Federal Court finds Coles deliberately misled shoppers with fake Down Down discounts in landmark ruling

A can of dog food priced at $4 for nearly a year, raised to $6 for one week, then dropped to $4.50 and marketed as a Down Down price.

The regulator brought the case. The court has now ruled. And the decision sets a benchmark for how Australian supermarkets can legally advertise a discount.

Coles has lost its federal court battle against Australia’s competition regulator, with a judge finding the supermarket giant deliberately disguised price hikes as discounts under its flagship Down Down promotional campaign misleading millions of shoppers who believed they were getting a genuine deal on household essentials.

Federal Court judge Michael O’Bryan handed down his ruling this morning, finding that 13 of the 14 sample products examined in the case were sold at misleading discounts because the higher reference price the “was” price displayed on promotional tickets had not been charged for long enough to be considered genuine.

“I have concluded that 13 of the 14 Down Down tickets that were the subject of consideration in the joint liability trial were misleading because the relevant products were not sold at the price stated on the ticket for a reasonable period,” O’Bryan said.

“As a consequence, the discount represented on the tickets was not genuine.”

What the court found and what it didn’t

The ruling is significant both for what it concluded and for what it accepted from Coles in its defence.

O’Bryan agreed with Coles that the price increases used to establish Down Down reference prices were driven by genuine commercial reasons supply cost increases rather than being artificially manufactured to inflate the appearance of a discount.

“Coles did not select an artificially high ‘was’ price for discount prices to increase the perceived discount,” he said.

The problem, the judge found, was not the reason for the price rise. It was the duration. Coles had not kept products at the new, higher price for long enough before placing them on Down Down promotion and that insufficient window made the resulting discount misleading.

“The Down Down tickets for the sample products wouldn’t have been misleading if they had been sold at that price for at least 12 weeks,” O’Bryan said, effectively establishing a minimum timeframe that must elapse before a promotional discount can be legally represented as genuine.

The dog food example

One product raised during the case illustrated the practice in stark terms.

A 1.2-kilogram can of wet dog food had been priced at $4 for 296 days. Coles then raised the price to $6 for a single week, before dropping it to $4.50 and placing it on a Down Down ticket marketing the $4.50 price as a discount.

Shoppers seeing the ticket would reasonably have concluded the product had come down in price from $6. In practice, it was 50 cents more than they had been paying for the previous ten months.

The ACCC’s response

ACCC chair Gina Cass-Gottlieb welcomed the finding, saying the regulator had pursued the case in the public interest given the volume of consumer complaints it had received about Down Down pricing practices.

“The ACCC brought this case in the public interest because we considered that Coles’ pricing practices within its ‘Down Down’ program made it harder for customers to identify genuine value for money while shopping for household essentials,” Cass-Gottlieb said.
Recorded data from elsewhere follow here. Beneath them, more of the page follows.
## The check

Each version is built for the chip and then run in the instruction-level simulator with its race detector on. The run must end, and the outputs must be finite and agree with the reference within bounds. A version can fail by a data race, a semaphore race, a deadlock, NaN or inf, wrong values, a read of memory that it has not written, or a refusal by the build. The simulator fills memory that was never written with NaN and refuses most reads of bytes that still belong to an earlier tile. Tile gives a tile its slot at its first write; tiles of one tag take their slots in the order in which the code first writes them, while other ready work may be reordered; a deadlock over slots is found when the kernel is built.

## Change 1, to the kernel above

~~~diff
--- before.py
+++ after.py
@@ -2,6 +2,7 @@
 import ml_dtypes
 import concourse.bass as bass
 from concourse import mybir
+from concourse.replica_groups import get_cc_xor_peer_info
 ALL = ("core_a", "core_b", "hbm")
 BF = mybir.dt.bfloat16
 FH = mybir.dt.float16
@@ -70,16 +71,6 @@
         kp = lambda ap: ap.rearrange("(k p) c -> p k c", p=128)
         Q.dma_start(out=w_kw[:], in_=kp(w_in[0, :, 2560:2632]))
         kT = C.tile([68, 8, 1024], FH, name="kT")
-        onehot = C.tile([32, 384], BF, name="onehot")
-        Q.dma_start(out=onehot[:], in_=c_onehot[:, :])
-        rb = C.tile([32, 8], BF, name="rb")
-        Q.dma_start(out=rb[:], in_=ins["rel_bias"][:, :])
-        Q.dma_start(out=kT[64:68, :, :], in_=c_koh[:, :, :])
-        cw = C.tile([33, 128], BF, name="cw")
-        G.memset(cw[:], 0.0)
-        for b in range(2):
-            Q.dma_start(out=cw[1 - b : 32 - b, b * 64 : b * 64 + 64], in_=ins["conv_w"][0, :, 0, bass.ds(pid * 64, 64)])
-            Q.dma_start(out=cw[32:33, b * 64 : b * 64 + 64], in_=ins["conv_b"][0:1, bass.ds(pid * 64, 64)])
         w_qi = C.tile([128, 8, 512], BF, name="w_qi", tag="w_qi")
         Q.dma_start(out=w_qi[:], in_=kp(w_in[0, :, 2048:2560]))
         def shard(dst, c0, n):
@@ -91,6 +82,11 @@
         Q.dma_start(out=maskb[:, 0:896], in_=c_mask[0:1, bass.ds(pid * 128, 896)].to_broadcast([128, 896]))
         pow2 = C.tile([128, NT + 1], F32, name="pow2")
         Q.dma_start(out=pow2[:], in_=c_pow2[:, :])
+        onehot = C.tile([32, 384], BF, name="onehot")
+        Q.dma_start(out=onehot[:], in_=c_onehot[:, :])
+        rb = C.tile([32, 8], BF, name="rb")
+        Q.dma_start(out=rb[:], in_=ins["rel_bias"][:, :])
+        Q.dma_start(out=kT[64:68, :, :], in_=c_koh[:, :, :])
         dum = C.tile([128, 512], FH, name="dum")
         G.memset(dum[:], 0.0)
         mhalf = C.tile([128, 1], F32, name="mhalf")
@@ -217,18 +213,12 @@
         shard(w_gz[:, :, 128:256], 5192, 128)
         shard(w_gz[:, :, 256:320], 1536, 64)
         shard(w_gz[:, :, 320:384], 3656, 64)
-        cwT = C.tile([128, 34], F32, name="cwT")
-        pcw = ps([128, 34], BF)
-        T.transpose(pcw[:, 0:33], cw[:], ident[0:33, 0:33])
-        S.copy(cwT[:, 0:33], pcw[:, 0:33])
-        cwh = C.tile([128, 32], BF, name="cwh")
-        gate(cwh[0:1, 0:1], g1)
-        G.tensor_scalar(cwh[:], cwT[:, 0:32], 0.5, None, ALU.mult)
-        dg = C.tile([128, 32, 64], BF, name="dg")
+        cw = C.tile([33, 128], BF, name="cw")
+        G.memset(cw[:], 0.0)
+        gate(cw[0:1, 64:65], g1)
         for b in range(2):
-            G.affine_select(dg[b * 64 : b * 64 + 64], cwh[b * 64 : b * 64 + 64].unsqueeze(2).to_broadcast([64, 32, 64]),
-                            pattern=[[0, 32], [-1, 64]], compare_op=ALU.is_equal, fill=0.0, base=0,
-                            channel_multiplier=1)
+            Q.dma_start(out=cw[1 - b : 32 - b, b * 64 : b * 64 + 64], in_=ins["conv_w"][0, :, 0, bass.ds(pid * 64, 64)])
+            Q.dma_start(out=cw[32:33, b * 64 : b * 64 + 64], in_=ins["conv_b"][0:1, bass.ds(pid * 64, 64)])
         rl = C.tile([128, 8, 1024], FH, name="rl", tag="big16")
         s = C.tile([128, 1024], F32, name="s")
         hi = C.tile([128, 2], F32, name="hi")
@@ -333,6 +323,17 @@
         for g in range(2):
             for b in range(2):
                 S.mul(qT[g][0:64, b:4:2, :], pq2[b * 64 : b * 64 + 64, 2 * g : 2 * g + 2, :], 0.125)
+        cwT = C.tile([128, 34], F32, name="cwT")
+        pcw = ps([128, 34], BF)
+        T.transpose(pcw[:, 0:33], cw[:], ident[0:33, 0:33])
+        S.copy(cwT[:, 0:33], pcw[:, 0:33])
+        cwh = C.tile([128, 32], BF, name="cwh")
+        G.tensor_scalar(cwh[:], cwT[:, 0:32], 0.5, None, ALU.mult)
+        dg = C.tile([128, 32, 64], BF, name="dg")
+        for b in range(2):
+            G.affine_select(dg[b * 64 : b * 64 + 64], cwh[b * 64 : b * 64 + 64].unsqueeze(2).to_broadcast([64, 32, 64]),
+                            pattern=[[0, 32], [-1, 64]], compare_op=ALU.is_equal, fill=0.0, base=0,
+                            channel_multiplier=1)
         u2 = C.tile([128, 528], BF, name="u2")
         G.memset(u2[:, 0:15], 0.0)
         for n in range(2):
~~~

“We understand how important it is for consumers to get value for their supermarket purchases, and decided to take action to test the discounting practices in Court.”

The ACCC’s original action alleged Coles had temporarily increased prices on at least 245 products between February 2022 and May 2023 before placing them on Down Down promotion at prices that were higher than, or the same as, the price before the spike.

Woolworths decision still pending

The ACCC brought near-identical proceedings against Woolworths over its rival Prices Dropped promotional campaign, alleging the same pattern of brief price rises followed by misleading discount claims.

The Woolworths case concluded two weeks ago, with Justice O’Bryan yet to hand down his decision. Today’s Coles ruling is likely to be closely studied by both Woolworths and its legal team before that judgment is delivered.

A penalty hearing for Coles is yet to be scheduled. The financial penalties available to the court under Australian Consumer Law are substantial, with courts able to impose fines of up to $50 million per contravention or three times the benefit obtained from the conduct.